= Hinsonville, Pennsylvania =

Former municipality in Chester County, Pennsylvania

Hinsonville is a former municipality in Chester County, Pennsylvania which is now largely replaced by the grounds of Lincoln University. It was established and mostly populated by free African American residents, with the acres of Hinsonville being first purchased by Edward Walls, a free black man who was born in Maryland, in 1793. The town was named for its first permanent resident, Emory Hinson, another Maryland-born free black man. Located six miles north of the Mason–Dixon line and at the crossroads of Russellville-Elkdale Road and Oxford-Jennersville Road in the southern tip of Upper Oxford Township, the agricultural community of Hinsonville became an ideal residence for African Americans escaping slavery in neighboring Maryland from the 1820s to the 1850s. By 1843–1845, when the Hosanna Meeting House (also known as the Hosanna A.U.M.P. Church) was established in town, Hinsonville had expanded considerably due to the flight of free black families from the South.

In 1854, James Ralston Amos, a founding trustee of the town, asked Rev. John Miller Dickey, a Presbyterian minister, and his wife, Sarah Emlen Cresson, a Quaker, to start what became the Ashmun Institute in Hinsonville. They named it after Jehudi Ashmun, a religious leader and social reformer. They founded the school for the education of African Americans, who had few opportunities for higher education. The school was supported by local residents to educate the young men of Hosanna Church in Christian religion; the original intent of Amos, in particular, was to help train black men as missionaries to Liberia. The success of the Ashmun Institute led to its growth into the surrounding town, eventually being renamed Lincoln University in 1866 after Abraham Lincoln's death. Hosanna was used as a station on the Underground Railroad, and at least eighteen congregants served in the 54th Massachusetts Infantry Regiment, the first African American regiment in the Union Army. Many more Hinsonville residents joined other US Colored Troops (USCT) regiments.

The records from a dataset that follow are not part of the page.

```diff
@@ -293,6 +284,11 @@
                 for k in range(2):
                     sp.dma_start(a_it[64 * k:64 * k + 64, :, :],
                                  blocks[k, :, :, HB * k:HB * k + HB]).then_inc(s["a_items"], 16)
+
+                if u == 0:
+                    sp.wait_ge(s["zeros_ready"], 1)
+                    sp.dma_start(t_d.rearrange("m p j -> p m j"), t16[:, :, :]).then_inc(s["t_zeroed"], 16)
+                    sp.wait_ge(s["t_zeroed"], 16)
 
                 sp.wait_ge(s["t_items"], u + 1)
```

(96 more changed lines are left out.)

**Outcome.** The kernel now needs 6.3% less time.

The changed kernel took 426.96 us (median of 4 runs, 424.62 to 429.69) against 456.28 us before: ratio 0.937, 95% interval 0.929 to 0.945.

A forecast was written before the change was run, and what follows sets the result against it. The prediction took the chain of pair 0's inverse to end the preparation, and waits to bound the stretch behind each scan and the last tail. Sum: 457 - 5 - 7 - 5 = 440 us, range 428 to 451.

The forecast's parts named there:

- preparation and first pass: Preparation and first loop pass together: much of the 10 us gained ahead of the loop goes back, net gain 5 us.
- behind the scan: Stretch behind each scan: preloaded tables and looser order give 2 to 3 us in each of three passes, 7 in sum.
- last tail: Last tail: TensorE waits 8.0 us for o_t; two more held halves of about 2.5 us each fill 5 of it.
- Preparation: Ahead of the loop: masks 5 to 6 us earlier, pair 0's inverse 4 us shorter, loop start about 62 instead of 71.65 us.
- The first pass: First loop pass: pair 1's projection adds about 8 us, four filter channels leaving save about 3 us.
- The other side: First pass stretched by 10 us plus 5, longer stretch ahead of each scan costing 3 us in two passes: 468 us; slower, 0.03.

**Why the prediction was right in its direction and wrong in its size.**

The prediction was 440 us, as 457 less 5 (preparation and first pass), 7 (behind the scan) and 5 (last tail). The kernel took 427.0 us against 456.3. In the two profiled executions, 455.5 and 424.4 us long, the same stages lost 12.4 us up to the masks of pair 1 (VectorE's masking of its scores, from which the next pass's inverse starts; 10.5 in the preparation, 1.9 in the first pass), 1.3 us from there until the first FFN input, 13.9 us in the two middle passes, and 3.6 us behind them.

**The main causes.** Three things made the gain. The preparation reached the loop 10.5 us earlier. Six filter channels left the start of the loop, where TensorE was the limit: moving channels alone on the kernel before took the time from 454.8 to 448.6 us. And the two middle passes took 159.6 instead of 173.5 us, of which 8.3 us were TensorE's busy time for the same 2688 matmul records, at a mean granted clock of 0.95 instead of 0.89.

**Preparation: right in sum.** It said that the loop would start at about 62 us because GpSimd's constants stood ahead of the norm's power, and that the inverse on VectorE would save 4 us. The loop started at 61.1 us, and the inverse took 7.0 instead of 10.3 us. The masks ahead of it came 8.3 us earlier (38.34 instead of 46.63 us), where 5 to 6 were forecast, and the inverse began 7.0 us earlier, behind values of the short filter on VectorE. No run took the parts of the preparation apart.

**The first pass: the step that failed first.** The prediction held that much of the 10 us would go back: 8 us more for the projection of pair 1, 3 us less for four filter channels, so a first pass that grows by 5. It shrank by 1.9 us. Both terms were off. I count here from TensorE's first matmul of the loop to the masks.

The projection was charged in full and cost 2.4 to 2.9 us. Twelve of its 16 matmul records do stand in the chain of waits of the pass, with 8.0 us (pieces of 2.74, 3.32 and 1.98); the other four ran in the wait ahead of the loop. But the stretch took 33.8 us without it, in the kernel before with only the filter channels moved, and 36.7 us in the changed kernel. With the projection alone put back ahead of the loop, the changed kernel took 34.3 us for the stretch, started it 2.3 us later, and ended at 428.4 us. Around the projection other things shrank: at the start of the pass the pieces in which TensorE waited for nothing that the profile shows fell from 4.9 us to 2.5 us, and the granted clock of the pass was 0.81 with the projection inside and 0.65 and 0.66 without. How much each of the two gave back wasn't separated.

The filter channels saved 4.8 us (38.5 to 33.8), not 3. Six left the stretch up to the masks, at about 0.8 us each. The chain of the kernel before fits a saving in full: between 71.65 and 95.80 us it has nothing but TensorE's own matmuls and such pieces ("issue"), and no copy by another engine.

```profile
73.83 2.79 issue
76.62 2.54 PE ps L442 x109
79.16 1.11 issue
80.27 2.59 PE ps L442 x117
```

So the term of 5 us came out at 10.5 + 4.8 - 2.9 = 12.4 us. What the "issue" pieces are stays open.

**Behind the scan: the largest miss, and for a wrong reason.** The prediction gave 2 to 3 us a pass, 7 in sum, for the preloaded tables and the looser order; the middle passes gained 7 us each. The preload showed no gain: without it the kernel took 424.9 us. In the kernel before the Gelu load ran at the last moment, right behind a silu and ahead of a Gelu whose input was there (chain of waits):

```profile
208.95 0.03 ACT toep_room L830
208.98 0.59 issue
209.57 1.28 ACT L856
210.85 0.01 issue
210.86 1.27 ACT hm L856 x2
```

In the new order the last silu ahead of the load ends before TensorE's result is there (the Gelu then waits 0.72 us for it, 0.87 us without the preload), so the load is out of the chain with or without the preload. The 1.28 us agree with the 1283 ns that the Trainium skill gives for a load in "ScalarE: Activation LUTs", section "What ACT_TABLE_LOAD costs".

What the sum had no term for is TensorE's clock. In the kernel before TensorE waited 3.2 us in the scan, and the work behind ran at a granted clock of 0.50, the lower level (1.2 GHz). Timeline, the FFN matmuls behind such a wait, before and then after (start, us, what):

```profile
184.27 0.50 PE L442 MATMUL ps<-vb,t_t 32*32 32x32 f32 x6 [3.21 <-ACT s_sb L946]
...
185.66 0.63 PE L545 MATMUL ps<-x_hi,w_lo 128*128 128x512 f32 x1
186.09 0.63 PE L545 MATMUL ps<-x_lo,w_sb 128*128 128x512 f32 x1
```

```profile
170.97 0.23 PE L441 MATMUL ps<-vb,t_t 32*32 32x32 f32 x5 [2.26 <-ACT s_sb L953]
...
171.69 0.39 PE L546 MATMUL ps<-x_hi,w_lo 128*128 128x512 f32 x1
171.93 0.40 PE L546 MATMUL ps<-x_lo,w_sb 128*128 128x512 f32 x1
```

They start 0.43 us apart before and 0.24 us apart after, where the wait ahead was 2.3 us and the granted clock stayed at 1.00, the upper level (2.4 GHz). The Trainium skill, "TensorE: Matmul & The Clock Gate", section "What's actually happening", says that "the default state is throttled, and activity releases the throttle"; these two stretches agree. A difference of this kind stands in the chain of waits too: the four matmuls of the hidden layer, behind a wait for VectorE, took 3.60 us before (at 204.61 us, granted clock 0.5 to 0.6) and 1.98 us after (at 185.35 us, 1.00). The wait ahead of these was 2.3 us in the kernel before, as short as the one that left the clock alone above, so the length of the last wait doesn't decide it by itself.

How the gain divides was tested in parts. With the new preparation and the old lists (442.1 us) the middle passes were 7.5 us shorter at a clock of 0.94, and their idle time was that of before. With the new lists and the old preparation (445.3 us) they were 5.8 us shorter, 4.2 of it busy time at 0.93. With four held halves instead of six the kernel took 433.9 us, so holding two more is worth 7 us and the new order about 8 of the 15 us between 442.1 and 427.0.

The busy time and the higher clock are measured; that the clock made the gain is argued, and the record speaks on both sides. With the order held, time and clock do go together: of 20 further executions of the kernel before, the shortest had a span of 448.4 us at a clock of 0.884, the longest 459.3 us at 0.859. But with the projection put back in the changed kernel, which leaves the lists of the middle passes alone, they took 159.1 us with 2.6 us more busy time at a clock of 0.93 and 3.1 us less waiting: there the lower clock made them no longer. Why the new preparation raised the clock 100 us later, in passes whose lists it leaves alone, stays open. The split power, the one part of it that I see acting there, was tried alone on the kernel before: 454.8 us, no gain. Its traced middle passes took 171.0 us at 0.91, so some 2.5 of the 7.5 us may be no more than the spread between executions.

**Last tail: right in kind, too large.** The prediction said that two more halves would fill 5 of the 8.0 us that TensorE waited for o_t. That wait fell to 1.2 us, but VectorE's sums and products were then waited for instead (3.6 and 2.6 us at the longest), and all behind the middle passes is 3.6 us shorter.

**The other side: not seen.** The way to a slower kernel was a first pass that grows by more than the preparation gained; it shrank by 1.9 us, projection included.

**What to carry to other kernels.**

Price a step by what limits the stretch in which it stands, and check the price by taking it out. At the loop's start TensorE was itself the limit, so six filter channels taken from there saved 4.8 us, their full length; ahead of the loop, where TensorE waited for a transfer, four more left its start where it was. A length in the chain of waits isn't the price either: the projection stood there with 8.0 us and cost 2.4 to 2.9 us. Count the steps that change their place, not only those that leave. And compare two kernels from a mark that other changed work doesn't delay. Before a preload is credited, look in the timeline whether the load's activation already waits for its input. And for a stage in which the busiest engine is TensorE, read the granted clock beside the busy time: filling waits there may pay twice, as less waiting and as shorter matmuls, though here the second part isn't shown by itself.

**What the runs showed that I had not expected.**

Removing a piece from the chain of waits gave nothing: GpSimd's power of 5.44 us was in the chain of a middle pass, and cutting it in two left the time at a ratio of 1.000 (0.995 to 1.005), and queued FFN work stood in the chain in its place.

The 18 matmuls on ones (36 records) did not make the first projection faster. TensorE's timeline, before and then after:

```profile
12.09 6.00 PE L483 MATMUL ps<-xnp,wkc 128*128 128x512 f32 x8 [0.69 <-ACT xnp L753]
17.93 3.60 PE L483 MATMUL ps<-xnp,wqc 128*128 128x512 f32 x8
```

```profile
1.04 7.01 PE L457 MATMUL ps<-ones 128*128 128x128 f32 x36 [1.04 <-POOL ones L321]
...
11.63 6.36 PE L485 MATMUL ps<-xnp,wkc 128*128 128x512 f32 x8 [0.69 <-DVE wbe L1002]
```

One of the town's most famous residents was Richard B. Fitzgerald, who, as a child, was relocated by his parents with his family from Delaware to a 25 acre farm near Hinsonville in order to reduce the risk to their children of being kidnapped by slave catchers and sold into slavery. Later, Fitzgerald would achieve prominence as a bricklayer and businessman.

As of 2017, the Hosanna A.U.M.P. Church is the only remaining architectural structure from Hinsonville. Descendants of Hinsonville's early residents still attend the church, as do some Lincoln students. In 2015, a memorial bench was placed near Hosanna in commemoration of the church by members of the Toni Morrison Society as part of their "Bench by the Road" program.